Marco Pantani, fueled by espresso and more drugs than would be considered appropriate for a Martin Scorsese movie, profited to the tune of a stage win by two minutes—nine minutes up on Ullrich, an unthinkable margin for a stage today—and the yellow jersey.
3) Mud
Again, it’s possible to have too much of a good thing, but cycling fans go apeshit when everyone’s covered in crud after a wet Paris-Roubaix. There’s something visceral and primal about wearing the very Earth you’ve just ridden over, athlete leaving their mark on the ground and vice-versa.
Mud is so beloved we’ve got whole new disciplines—mountain biking, cyclocross, gravel racing—to cater to people who think being covered in sweat, blood, and residue from energy gels just isn’t gross enough. These offroad adventurers will not rest until they, like a three-year-old eating an ice cream cone at the beach, are unrecognizable from filth.
2) Wind
Let’s go back to the very first thing I wrote on this site: These aren’t people, they’re birds.
To quote Billy Graham: “I've never seen the wind.

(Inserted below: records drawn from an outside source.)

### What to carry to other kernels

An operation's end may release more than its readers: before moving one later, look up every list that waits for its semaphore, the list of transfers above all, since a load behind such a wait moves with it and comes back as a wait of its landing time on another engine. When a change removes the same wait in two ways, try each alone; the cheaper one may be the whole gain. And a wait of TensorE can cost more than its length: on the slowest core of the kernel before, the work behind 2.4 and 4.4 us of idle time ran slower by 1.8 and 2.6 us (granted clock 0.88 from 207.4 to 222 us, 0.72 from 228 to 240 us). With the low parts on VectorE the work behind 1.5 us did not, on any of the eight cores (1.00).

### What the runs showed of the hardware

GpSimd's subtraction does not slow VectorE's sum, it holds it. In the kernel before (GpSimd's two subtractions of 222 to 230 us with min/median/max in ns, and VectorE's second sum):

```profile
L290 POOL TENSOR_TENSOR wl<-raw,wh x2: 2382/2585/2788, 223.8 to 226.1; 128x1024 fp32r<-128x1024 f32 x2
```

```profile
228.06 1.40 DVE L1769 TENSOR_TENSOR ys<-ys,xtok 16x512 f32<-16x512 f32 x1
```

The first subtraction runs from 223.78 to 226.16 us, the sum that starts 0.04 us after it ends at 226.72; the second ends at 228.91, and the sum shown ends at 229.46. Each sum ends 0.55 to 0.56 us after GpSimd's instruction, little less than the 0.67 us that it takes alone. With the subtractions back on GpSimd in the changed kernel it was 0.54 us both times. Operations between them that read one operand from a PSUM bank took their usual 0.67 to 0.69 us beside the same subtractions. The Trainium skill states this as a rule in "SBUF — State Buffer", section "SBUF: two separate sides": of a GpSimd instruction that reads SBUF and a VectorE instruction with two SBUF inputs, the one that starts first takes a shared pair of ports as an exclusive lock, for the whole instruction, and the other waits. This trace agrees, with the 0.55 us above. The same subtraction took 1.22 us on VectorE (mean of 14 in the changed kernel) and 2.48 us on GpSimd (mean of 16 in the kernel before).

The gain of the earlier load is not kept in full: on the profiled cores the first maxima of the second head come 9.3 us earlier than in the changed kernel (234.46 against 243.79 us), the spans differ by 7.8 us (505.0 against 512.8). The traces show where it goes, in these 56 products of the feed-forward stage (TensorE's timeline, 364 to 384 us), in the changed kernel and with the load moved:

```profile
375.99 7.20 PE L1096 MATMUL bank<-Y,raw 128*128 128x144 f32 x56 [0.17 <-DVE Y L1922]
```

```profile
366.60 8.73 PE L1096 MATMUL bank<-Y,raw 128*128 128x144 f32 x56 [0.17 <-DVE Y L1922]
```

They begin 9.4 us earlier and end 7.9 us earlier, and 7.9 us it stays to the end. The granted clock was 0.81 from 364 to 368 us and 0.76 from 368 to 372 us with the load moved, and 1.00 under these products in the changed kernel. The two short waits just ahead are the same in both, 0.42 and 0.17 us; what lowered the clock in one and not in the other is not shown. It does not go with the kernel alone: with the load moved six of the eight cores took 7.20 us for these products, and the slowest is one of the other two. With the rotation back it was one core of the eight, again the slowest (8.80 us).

I see the effects of the wind, but I've never seen the wind.”3
Headwinds, tailwinds, and most of all crosswinds. The direction and severity of the wind can blow riders off the road, split up the peloton over innocuous-looking roads, and determine the fate of breakaways. It’s not quite as obvious as precipitation, but if you know ball,4 you know the value of wind.
1) Rain
And finally, the giver of life.
Not too much, as I’ve said, but enough to keep riders on their proverbial toes, to accentuate the ostentatious suffering every athlete goes through. To make distinct the difference between those who take out capes and gilets to protect them from the elements, and those who choose to get raw-dogged by Mother Nature.
It’s rain, of course, that leads to mud, and comes with wind. But the best thing I can say for rain is that it changes the texture of the tarmac so completely that riders learn to be weary of lane markings. Where else does a little water make paint scary?
See my earlier reservations about heat
And by “quote Billy Graham” I mean “quote the dcTalk song that samples Billy Graham”
Not sure that idiom translates to cycling. You know wheel? Know gear?